======== RECORD EXTRACTS ========
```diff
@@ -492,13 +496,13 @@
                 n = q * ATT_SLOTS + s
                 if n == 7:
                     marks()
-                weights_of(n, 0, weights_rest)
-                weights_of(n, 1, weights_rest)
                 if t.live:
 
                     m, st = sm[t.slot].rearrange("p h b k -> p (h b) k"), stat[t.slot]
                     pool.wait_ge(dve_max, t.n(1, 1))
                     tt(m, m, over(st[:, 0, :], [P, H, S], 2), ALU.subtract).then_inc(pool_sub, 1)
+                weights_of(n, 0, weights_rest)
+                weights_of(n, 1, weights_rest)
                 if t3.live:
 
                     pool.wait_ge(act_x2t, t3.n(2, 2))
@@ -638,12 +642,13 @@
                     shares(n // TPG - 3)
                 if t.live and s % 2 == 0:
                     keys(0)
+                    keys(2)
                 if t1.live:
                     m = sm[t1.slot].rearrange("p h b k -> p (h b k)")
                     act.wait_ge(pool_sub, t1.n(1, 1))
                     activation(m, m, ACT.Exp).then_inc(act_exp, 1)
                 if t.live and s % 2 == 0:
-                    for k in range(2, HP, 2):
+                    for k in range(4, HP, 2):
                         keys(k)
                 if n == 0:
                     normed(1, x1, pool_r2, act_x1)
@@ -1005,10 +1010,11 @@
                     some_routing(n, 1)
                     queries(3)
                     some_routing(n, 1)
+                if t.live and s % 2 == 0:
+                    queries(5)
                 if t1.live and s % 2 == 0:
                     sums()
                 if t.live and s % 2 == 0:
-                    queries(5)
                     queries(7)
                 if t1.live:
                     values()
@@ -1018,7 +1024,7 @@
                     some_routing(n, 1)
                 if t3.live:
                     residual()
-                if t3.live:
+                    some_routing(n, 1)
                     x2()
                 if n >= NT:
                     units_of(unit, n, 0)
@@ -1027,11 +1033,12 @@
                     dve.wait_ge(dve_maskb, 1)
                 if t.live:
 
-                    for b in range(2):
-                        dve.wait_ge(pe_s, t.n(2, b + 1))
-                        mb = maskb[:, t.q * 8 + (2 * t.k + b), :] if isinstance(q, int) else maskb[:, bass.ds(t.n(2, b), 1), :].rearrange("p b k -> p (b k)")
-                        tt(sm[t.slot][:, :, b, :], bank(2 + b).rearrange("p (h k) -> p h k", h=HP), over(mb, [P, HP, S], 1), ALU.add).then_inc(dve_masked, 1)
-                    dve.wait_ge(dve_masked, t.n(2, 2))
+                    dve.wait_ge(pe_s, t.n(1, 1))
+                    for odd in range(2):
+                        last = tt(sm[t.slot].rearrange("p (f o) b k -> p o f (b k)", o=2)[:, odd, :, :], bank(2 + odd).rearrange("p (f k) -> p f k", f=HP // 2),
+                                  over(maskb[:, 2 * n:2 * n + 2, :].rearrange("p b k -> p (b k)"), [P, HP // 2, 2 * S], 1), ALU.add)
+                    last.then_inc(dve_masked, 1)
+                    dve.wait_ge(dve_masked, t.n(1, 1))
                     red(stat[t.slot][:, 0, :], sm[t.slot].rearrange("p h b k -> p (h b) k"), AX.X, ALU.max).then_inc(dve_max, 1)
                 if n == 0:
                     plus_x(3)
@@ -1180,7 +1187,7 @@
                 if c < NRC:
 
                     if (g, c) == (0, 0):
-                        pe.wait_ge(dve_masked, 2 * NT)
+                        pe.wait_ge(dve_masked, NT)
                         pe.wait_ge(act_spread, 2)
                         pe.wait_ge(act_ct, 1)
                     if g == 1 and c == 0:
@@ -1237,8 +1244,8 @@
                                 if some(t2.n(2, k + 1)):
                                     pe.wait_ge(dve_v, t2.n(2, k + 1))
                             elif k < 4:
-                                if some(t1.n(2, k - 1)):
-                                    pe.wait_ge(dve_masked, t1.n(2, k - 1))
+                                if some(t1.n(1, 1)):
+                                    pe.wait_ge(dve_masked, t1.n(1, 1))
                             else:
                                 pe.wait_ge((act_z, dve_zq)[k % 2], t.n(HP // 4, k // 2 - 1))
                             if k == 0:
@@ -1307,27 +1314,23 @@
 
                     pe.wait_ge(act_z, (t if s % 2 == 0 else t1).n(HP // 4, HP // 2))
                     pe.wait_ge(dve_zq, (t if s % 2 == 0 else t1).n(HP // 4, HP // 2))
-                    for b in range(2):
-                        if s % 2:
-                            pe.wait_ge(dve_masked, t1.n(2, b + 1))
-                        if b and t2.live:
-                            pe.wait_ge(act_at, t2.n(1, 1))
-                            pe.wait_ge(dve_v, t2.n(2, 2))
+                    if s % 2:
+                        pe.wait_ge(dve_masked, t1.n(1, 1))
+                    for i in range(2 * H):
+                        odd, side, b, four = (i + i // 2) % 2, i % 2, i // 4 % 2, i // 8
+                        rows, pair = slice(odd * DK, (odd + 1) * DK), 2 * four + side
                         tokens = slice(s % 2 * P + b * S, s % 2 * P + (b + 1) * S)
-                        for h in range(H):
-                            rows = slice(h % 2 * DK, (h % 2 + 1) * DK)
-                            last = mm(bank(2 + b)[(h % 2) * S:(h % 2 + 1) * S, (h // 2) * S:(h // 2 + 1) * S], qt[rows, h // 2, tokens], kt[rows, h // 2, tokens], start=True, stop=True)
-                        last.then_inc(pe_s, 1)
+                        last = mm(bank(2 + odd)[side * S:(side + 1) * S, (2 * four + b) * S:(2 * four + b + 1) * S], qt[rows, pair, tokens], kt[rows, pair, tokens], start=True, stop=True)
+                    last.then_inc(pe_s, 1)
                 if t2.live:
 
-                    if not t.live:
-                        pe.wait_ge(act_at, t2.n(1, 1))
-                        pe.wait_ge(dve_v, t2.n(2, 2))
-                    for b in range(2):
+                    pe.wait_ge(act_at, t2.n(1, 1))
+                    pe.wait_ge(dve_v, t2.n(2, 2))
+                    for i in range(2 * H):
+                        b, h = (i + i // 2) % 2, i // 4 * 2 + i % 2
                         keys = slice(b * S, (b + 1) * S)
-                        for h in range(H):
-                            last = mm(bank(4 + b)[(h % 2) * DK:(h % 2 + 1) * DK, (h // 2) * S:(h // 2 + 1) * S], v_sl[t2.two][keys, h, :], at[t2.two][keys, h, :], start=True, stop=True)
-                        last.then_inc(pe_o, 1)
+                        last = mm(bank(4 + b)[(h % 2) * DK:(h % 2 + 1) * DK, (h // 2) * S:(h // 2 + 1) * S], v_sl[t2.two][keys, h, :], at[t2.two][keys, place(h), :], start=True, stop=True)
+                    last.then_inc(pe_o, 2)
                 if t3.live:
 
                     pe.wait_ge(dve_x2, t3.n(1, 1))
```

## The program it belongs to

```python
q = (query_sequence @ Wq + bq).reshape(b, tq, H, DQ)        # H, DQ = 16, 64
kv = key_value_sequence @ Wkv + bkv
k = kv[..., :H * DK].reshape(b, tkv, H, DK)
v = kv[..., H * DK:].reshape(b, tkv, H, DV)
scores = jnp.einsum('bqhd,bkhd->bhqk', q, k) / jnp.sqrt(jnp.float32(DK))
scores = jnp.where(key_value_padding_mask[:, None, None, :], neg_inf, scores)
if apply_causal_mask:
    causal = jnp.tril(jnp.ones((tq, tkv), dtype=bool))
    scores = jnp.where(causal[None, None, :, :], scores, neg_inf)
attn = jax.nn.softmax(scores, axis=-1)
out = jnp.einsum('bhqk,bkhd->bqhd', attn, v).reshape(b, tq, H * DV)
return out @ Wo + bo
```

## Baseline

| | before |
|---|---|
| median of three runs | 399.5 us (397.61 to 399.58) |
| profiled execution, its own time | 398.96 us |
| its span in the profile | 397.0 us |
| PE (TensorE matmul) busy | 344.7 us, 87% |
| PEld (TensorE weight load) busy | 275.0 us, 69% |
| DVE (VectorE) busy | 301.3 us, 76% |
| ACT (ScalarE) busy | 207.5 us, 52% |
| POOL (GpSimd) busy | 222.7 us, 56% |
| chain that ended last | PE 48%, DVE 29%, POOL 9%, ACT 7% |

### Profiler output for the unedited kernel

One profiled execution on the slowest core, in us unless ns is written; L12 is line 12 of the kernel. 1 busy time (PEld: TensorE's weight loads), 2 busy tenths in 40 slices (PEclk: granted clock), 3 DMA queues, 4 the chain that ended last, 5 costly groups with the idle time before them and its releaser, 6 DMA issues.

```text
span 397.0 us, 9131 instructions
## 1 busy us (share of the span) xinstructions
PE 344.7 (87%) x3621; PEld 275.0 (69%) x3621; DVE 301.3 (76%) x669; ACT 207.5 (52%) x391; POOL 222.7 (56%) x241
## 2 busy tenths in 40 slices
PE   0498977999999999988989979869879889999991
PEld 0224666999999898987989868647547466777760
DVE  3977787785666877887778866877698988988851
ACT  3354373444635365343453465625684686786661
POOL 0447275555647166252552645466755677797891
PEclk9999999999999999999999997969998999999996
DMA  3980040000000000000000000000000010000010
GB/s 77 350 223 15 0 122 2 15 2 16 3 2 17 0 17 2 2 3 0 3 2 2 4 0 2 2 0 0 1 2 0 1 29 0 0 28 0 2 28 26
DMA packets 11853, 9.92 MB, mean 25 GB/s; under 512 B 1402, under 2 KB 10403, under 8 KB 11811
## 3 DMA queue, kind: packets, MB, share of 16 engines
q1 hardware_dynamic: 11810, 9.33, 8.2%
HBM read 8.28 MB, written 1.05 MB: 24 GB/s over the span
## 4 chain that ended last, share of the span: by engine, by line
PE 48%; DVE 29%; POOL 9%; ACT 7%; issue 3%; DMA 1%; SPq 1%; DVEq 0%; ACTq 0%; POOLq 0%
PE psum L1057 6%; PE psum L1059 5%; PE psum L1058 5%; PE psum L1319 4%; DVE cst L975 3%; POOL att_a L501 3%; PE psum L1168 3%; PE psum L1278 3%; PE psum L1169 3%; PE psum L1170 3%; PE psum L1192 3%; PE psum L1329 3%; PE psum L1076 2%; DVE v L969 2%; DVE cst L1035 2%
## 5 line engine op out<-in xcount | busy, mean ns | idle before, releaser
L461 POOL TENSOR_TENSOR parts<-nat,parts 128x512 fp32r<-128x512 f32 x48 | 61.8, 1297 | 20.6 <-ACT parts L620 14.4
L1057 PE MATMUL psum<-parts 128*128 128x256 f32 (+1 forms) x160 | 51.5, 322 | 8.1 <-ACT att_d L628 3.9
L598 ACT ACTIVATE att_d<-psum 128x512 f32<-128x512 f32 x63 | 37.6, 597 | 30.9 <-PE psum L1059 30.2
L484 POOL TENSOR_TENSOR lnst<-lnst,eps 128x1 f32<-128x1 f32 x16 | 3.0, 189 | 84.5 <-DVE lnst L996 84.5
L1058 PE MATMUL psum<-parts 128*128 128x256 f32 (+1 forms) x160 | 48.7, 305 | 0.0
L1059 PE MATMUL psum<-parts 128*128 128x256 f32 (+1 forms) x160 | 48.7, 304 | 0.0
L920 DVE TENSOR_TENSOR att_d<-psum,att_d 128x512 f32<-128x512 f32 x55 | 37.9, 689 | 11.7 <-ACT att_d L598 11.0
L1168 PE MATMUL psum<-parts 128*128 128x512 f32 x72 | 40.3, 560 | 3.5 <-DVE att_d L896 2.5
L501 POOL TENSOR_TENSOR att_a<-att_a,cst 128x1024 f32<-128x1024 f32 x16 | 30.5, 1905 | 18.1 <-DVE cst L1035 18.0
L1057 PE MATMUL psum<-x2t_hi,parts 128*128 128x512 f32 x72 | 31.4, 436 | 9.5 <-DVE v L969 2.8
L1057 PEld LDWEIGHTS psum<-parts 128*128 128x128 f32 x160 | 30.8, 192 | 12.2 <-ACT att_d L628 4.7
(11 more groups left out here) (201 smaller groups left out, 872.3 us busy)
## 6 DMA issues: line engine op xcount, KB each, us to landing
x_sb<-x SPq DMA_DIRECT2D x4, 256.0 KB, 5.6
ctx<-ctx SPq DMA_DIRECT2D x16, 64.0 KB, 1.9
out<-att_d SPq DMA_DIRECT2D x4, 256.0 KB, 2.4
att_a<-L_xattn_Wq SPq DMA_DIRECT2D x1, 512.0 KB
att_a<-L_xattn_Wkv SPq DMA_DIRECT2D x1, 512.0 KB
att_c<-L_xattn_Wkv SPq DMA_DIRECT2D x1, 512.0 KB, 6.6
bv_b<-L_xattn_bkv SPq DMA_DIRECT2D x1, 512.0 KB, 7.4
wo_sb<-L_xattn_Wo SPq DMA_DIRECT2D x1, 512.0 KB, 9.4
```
========
• [INSTRUCTIONS FOR THE TASK]:
Reply with nothing but the number of lines in the entries above that hold the string "bhqk".

• [OUTPUT FOR THIS TASK]:
2